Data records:
|---|
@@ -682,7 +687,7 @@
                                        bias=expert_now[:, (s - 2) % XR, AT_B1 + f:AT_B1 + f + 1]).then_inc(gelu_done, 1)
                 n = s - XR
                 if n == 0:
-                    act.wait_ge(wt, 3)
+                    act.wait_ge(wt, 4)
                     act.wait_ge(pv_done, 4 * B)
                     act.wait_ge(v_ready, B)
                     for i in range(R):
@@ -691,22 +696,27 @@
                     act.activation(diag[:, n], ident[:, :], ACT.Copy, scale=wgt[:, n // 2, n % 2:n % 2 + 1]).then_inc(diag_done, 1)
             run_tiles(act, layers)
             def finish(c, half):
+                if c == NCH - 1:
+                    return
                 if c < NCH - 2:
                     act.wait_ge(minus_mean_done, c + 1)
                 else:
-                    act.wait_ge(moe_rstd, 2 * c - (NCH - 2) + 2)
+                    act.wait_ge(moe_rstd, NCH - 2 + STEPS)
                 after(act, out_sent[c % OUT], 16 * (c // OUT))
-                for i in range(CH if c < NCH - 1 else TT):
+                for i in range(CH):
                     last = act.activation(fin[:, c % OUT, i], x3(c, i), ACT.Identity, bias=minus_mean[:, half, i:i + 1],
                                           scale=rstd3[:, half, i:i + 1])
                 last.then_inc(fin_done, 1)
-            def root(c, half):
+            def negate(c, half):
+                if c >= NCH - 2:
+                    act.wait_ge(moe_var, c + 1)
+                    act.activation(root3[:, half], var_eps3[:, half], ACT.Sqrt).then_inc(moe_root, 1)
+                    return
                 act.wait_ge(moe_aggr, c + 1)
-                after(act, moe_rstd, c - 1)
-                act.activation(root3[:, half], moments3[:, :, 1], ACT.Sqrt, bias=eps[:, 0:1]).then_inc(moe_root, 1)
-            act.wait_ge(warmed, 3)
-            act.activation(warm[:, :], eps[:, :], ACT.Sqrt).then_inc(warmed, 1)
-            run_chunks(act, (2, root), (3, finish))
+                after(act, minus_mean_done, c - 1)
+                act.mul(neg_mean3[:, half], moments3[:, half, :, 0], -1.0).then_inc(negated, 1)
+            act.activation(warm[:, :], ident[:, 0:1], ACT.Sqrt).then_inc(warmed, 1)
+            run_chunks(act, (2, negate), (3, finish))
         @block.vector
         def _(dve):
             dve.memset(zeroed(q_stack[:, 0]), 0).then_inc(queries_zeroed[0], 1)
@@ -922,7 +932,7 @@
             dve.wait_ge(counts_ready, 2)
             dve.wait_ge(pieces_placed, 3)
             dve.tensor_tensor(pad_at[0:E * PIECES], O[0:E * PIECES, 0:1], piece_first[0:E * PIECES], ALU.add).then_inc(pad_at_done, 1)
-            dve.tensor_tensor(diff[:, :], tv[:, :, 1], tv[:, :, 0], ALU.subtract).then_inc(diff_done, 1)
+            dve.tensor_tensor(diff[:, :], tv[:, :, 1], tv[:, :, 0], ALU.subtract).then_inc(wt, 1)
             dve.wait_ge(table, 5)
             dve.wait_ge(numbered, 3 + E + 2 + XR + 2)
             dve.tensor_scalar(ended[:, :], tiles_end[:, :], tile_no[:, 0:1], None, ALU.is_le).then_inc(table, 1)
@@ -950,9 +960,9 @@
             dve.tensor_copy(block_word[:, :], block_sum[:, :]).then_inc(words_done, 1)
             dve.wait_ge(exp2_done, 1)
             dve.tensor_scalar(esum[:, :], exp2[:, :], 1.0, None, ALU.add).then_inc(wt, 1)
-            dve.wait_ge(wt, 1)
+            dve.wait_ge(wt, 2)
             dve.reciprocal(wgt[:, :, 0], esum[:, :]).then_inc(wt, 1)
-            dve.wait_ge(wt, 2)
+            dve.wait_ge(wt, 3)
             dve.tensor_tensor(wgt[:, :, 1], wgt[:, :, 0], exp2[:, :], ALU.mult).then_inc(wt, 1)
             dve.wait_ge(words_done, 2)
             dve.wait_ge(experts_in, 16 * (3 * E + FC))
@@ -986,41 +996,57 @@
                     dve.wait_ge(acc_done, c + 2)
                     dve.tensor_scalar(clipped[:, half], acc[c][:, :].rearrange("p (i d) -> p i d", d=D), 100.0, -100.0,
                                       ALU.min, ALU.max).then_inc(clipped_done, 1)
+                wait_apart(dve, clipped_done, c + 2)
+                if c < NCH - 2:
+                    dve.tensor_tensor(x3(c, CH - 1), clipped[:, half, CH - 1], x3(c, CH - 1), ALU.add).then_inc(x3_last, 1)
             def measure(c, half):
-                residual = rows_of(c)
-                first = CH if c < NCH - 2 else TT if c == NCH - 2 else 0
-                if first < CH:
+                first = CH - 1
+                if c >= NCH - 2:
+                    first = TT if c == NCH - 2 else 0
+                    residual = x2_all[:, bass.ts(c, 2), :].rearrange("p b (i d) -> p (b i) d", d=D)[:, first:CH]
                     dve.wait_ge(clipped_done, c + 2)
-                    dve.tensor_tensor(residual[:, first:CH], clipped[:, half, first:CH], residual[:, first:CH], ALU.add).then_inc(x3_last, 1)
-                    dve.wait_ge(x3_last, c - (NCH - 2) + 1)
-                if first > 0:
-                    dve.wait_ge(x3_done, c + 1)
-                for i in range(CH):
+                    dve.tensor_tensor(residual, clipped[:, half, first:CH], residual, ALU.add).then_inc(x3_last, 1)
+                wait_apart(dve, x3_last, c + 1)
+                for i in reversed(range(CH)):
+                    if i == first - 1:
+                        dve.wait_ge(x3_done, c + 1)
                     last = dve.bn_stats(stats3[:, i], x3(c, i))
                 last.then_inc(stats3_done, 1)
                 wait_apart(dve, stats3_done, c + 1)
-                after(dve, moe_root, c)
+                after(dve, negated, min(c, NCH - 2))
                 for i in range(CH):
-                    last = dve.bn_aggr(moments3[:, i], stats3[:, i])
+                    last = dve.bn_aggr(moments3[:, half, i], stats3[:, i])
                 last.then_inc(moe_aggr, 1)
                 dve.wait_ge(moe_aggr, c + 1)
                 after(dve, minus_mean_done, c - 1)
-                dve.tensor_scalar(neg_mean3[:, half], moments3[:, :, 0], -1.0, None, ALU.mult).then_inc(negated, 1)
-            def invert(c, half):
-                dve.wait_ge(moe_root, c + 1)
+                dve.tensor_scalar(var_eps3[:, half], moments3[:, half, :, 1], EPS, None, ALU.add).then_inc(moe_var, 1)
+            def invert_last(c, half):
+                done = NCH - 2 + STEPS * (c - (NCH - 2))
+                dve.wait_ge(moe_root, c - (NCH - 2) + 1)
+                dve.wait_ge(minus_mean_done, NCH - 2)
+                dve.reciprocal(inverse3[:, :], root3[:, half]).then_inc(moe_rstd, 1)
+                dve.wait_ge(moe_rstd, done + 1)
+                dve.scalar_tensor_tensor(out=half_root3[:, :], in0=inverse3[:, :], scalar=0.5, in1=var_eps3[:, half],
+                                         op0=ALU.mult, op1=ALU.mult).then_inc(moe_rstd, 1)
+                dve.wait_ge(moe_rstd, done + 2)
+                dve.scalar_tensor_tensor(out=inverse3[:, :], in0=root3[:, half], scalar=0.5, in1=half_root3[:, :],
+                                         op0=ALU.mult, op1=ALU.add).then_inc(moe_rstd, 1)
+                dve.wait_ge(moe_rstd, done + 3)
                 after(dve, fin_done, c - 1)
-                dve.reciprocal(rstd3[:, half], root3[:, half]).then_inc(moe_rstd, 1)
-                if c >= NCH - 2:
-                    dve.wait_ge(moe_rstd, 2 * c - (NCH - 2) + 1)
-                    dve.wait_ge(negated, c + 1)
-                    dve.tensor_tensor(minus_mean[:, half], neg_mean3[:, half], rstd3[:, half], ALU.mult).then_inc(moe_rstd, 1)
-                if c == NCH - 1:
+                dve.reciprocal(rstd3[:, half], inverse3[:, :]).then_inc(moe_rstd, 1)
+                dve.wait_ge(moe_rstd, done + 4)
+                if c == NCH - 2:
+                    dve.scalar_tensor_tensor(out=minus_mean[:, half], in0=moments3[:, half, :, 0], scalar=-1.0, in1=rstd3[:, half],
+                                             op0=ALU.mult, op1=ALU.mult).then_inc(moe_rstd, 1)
|---|
- Exercise aim
Find how many lines of the preceding data contain "after", and answer with that number only.

- Answer to this problem
7